Best way to write dense rank-one update?


For a rank-one update of a dense matrix in Matlab, I would write A=A+u*v'. If I just use the same Matlab statement in Julia, I’ll get poor performance because of needless memory allocation and copying. I know how to write this with loops to get performance, and I also know how to write it without explicit loops using the einsum macro. But is there a performant way to write it using the new generator and dot-operator features?

A .= A .+ u*v'

should be efficient. Note that I did not use a . on the *. This makes sense because the * in this context is not an element-wise operation but an outer product. I’m actually a bit confused as to what exactly .* does here (it returns the same result but is slow).
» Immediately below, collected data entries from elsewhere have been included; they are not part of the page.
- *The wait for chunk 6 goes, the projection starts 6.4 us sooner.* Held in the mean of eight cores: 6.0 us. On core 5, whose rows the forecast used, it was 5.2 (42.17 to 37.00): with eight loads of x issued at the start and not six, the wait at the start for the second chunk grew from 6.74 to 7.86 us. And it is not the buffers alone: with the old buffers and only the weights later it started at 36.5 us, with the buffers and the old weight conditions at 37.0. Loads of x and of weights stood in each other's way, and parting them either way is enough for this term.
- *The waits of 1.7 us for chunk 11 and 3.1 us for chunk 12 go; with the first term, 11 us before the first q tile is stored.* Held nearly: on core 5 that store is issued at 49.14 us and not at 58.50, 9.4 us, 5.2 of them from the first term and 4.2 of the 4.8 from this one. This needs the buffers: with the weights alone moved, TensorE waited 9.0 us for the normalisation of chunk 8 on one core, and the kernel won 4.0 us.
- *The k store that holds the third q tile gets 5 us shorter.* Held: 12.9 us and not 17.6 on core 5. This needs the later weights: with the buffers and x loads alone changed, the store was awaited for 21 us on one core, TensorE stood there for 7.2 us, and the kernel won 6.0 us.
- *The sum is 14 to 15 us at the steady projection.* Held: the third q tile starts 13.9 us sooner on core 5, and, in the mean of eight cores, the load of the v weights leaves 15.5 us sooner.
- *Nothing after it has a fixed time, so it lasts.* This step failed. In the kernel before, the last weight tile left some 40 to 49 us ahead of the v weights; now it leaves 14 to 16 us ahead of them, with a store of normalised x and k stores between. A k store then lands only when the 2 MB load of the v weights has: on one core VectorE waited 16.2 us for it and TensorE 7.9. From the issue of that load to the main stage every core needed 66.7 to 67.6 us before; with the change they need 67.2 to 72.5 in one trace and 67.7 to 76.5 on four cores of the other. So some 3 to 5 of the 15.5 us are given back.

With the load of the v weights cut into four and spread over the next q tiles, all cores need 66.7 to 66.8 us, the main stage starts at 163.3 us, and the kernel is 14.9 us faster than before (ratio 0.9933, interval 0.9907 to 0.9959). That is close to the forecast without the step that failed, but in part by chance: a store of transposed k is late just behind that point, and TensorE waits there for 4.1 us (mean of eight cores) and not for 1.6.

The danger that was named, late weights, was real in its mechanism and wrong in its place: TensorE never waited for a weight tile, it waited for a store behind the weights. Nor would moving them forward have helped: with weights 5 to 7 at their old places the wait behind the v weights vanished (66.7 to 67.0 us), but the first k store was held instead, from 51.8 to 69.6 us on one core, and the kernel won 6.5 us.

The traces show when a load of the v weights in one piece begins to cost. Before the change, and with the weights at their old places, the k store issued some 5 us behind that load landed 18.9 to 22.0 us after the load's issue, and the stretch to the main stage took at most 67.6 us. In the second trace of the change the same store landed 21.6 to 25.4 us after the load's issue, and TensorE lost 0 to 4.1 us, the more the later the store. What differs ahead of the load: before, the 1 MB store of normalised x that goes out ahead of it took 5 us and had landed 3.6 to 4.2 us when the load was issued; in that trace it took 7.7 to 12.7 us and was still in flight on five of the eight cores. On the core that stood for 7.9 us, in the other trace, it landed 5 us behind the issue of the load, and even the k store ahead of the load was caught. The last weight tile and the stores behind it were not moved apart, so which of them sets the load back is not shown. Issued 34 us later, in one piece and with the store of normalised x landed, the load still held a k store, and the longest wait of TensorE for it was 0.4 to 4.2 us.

The einsum package isn’t maintained anymore, but check out TensorOperations.jl. Watch out though, if I remember correctly functions in that package liked to wrap the results, I remember not being totally happy with it for that reason.

Update: Testing out TensorOperations a bit it did not seem to be wrapping the results, however it did not seem to like dotted operators very much, so I have no idea how performant it is.


BLAS.ger! performs a rank-1 update in place

help?> BLAS.ger!
  ger!(alpha, x, y, A)

  Rank-1 update of the matrix A with vectors x and y as alpha*x*y' + A.


Matrix multiplication has a temporary. I don’t believe this will automatically parse to BLAS.ger!, and so @dmbates’s suggestion should be used.


u.*v' should do exactly the right thing here, because broadcasting over the shapes (n,1) and (1,m) results in a (n,m) shape. Also, on v0.6, I don’t find that it is slow. Comparing the suggestions so far:

using TensorOperations, BenchmarkTools

ru1!(A,u,v) = A .+= u*v'
ru2!(A,u,v) = A .+= u.*v'
ru3!(A,u,v) = @tensor A[i,j] += u[i]*v[j]
ru4!(A,u,v) = BLAS.ger!(1.0, u, v, A);

A=rand(1000,800); u=rand(1000); v=rand(800);
@btime ru1!($A,$u,$v);
@btime ru2!($A,$u,$v);
@btime ru3!($A,$u,$v);
@btime ru4!($A,$u,$v);


2.281 ms (2 allocations: 6.10 MiB)
646.828 μs (1 allocation: 16 bytes)
1.385 ms (31 allocations: 1.41 KiB)
667.131 μs (0 allocations: 0 bytes)

So the fused broadcast version (ru2!) is as fast as the BLAS version, and only causes one tiny allocation (for the transpose view of v, I guess). @tensor has too much overhead for this simple operation, but I found it rather good if you have multidimensional transposes/permutations where it’s not at all easy to get a cache-friendly operation schedule.


I presume @traktofon ran with BLAS.set_num_threads(1) — otherwise BLAS.ger! is the only multithreaded version as of v0.6, and should be faster.


More precisely, I ran it with the default; unfortunately there is no BLAS.get_num_threads so I’m not sure how many threads that is, though from observing the CPU meter on my machine I guess it’s four, not one. Whether mulithreading is faster or not depends on the machine; this operation is strongly memory-bound, because each location of A gets read and updated just once. Explicitly setting the number of threads, I get

nthreads=1: 639.515 μs (0 allocations: 0 bytes)
nthreads=2: 645.072 μs (0 allocations: 0 bytes)
nthreads=4: 660.982 μs (0 allocations: 0 bytes)

but this is running on my laptop which has only two real cores (plus hyperthreading) and only employs a single DIMM, so the memory access is shared between all threads. On a machine with more memory channels (two channels should be standard on desktop PCs nowadays) the threading probably helps. Modern compute servers with multiple CPU sockets and up to four memory channels will likely see vast improvements.

Edit: now had a chance to test on a desktop with two memory channels and four cores. Results as expected:

ru2!: 245.488 μs (1 allocation: 16 bytes)
ru4! nthreads=1: 220.873 μs (0 allocations: 0 bytes)
ru4! nthreads=2: 111.577 μs (0 allocations: 0 bytes)
ru4! nthreads=4: 110.171 μs (0 allocations: 0 bytes)


You have 4 threads on your PC, probably.

Core(s) per socket:    2
Thread(s) per core:    2
=> CPU(s):             4

On ubuntu command lscpu

To get the number of threads, use
ccall((:openblas_get_num_threads64_, Base.libblas_name), Cint, ())
The default value is the number of CPUs.
Julia has built-in function Sys.cpu_info().